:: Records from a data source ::

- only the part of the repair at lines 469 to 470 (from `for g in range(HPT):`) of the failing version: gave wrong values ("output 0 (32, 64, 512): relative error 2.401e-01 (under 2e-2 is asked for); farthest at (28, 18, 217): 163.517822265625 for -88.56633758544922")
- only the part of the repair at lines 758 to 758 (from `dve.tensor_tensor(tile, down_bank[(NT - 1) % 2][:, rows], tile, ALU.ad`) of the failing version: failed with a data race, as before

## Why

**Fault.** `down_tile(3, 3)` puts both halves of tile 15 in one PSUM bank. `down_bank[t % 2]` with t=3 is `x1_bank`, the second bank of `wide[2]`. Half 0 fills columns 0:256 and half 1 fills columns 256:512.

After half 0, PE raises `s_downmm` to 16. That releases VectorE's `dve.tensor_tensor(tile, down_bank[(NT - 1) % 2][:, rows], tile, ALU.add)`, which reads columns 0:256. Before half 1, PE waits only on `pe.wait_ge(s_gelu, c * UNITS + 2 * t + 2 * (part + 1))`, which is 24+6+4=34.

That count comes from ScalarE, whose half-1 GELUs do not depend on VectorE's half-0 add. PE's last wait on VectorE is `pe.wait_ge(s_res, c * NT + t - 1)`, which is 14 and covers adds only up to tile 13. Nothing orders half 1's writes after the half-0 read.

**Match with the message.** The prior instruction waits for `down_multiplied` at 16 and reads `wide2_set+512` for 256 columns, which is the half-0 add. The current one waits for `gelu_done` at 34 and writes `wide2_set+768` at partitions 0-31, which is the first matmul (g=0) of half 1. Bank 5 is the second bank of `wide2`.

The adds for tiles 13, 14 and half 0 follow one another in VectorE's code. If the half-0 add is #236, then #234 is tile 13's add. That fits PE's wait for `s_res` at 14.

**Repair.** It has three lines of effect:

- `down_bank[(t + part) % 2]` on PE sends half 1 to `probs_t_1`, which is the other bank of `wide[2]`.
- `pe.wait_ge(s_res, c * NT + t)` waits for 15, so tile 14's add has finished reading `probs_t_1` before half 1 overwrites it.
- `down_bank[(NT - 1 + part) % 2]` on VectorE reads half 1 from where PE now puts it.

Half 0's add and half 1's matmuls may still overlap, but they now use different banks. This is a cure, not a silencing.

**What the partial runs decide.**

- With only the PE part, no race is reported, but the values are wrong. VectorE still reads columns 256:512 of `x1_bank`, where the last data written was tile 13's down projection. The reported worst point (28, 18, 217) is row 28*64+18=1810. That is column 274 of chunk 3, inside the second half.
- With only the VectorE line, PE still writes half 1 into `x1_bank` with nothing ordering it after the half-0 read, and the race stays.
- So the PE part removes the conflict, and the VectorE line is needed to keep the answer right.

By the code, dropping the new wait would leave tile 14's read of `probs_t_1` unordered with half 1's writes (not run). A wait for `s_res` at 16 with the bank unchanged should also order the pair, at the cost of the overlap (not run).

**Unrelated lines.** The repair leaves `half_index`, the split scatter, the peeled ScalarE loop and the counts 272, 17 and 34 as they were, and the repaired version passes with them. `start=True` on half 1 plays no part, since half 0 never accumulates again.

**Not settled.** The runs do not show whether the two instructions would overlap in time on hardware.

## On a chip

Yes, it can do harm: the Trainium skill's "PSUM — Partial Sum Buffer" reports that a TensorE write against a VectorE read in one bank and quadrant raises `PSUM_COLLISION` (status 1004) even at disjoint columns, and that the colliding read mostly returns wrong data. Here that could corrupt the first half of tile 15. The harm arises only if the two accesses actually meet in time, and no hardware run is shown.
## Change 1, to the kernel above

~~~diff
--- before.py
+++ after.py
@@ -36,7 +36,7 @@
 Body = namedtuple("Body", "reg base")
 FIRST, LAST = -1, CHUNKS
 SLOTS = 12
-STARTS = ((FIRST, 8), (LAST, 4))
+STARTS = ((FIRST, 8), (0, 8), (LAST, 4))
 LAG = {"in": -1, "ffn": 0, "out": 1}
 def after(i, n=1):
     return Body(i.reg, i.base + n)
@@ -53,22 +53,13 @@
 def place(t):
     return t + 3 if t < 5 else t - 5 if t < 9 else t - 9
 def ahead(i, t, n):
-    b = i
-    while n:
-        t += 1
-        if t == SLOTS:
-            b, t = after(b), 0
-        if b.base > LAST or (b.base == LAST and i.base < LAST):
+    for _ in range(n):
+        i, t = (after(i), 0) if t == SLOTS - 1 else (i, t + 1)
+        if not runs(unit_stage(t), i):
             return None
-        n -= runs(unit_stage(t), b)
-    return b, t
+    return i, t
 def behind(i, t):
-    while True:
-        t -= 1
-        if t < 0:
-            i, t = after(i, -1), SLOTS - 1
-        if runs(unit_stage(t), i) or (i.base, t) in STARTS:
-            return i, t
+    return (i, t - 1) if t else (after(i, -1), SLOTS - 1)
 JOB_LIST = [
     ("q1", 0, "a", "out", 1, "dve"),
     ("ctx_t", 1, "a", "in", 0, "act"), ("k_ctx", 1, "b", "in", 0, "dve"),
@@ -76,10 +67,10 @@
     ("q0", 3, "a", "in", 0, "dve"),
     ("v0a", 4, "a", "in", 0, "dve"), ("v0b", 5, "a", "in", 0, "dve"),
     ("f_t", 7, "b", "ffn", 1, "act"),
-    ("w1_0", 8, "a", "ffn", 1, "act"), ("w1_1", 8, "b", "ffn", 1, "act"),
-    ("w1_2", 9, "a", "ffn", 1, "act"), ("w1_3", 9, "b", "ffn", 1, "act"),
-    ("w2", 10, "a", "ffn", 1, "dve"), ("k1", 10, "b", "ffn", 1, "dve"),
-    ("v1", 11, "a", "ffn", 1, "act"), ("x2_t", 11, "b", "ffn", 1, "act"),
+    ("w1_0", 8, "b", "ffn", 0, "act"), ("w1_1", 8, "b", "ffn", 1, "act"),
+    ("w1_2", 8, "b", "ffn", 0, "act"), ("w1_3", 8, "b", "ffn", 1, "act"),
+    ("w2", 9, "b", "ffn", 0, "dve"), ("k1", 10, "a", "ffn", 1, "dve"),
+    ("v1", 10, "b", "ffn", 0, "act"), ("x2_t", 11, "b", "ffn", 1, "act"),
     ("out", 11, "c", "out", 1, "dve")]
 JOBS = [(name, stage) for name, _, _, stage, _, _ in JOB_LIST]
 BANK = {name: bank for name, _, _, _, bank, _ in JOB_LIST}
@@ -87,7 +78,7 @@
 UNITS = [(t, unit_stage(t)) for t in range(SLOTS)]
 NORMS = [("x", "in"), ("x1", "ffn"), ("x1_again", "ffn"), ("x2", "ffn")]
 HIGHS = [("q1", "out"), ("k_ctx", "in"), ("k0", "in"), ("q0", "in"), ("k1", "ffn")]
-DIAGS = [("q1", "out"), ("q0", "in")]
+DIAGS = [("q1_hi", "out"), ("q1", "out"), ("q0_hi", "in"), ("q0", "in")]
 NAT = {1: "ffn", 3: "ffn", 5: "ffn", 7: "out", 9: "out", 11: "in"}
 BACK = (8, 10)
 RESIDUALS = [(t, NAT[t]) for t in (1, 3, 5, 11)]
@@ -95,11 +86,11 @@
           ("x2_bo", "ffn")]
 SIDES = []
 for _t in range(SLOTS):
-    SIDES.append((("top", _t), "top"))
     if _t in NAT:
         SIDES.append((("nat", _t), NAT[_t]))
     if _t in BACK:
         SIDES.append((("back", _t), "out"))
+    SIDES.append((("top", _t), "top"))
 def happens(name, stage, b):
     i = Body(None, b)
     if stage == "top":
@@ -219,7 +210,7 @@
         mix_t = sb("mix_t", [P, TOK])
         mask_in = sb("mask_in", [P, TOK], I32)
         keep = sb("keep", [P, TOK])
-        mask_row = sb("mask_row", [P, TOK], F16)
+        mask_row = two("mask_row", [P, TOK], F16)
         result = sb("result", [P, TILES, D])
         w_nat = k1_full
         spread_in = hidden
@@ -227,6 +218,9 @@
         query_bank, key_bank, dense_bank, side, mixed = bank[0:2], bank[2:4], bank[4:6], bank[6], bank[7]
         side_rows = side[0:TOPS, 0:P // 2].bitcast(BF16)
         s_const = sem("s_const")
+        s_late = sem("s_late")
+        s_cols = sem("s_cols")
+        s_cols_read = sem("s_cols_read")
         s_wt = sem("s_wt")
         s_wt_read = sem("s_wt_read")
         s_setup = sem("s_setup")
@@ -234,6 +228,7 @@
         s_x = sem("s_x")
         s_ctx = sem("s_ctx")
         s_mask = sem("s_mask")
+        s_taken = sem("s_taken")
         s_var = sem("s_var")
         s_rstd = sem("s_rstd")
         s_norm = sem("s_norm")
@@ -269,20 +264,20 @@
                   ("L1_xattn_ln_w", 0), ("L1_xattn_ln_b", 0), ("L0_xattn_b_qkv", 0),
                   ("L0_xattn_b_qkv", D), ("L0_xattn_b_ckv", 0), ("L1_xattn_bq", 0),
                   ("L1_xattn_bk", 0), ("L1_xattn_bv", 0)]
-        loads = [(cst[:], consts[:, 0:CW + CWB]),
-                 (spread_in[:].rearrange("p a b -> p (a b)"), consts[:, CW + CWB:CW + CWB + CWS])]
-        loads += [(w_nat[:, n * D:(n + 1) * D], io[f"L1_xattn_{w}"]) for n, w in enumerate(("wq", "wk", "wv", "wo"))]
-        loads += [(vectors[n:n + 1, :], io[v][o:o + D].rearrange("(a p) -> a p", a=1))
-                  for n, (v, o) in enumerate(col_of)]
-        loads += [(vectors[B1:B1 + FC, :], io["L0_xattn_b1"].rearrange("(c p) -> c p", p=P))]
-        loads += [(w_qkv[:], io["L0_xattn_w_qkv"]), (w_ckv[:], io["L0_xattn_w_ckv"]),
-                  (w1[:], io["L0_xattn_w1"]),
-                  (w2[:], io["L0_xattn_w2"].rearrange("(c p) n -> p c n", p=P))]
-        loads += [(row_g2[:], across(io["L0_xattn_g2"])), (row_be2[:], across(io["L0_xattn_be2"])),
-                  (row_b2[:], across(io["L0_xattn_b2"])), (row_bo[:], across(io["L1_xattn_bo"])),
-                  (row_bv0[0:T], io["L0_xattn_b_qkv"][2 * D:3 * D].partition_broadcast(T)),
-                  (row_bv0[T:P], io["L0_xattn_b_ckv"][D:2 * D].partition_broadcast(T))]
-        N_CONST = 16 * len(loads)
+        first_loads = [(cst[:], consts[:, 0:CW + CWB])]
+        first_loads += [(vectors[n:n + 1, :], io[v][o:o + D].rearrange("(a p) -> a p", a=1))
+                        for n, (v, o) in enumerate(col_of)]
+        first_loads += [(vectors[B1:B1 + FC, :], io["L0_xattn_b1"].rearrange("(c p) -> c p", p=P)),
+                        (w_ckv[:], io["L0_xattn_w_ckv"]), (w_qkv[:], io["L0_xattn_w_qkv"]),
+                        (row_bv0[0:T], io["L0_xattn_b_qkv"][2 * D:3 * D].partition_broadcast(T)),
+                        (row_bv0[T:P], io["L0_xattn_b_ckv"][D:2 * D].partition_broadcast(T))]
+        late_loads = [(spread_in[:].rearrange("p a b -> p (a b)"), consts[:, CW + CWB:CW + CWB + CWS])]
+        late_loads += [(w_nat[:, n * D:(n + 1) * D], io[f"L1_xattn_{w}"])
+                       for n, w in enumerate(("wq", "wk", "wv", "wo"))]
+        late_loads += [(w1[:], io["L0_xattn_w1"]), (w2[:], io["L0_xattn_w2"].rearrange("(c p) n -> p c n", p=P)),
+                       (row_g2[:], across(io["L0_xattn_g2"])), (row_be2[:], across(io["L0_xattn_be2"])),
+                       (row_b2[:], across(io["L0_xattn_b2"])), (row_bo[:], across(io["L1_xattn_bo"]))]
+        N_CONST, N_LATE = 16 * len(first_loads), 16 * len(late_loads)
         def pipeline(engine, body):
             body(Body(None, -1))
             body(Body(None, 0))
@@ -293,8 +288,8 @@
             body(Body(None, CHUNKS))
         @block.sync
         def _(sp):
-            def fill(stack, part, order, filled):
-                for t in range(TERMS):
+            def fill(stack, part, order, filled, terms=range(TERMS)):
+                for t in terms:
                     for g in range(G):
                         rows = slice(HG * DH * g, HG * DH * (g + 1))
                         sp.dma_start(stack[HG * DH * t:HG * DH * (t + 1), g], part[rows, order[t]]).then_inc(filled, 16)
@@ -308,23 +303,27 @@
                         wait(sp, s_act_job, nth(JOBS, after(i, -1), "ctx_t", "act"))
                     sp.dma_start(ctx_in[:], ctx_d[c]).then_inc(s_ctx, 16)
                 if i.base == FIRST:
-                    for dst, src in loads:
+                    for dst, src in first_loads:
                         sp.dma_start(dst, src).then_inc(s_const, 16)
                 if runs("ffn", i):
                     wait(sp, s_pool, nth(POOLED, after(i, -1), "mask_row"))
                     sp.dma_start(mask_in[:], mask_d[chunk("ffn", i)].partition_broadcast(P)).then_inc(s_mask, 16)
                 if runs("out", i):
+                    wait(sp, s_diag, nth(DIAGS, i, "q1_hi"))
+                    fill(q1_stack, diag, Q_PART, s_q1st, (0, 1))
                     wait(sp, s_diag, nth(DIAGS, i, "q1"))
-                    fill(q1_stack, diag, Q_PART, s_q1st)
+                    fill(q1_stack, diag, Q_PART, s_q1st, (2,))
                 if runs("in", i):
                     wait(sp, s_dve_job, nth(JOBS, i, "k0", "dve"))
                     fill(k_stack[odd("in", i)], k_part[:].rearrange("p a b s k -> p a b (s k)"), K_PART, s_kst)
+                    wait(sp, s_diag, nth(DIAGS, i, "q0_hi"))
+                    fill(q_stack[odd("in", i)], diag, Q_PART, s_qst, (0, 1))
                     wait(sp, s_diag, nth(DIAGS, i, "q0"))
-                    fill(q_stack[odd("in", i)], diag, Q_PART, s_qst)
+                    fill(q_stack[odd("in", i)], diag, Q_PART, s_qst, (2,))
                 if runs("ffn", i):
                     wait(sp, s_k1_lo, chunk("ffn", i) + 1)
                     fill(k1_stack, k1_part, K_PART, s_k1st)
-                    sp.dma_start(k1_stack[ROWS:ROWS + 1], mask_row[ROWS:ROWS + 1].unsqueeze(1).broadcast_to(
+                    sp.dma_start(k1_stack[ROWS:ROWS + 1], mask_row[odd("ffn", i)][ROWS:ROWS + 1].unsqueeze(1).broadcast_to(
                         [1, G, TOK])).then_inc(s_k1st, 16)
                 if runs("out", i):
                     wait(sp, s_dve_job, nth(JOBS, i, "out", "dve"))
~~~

:: DIRECTIONS FOR THIS TASK ::
Each line from the one that holds "a b s k -> p" to the end of the records above should be transcribed exactly, both ends included.

:: WRITTEN REPLY ::
                     fill(k_stack[odd("in", i)], k_part[:].rearrange("p a b s k -> p a b (s k)"), K_PART, s_kst)
+                    wait(sp, s_diag, nth(DIAGS, i, "q0_hi"))
+                    fill(q_stack[odd("in", i)], diag, Q_PART, s_qst, (0, 1))
                     wait(sp, s_diag, nth(DIAGS, i, "q0"))
-                    fill(q_stack[odd("in", i)], diag, Q_PART, s_qst)
+                    fill(q_stack[odd("in", i)], diag, Q_PART, s_qst, (2,))
                 if runs("ffn", i):
                     wait(sp, s_k1_lo, chunk("ffn", i) + 1)
                     fill(k1_stack, k1_part, K_PART, s_k1st)
-                    sp.dma_start(k1_stack[ROWS:ROWS + 1], mask_row[ROWS:ROWS + 1].unsqueeze(1).broadcast_to(
+                    sp.dma_start(k1_stack[ROWS:ROWS + 1], mask_row[odd("ffn", i)][ROWS:ROWS + 1].unsqueeze(1).broadcast_to(
                         [1, G, TOK])).then_inc(s_k1st, 16)
                 if runs("out", i):
                     wait(sp, s_dve_job, nth(JOBS, i, "out", "dve"))
~~~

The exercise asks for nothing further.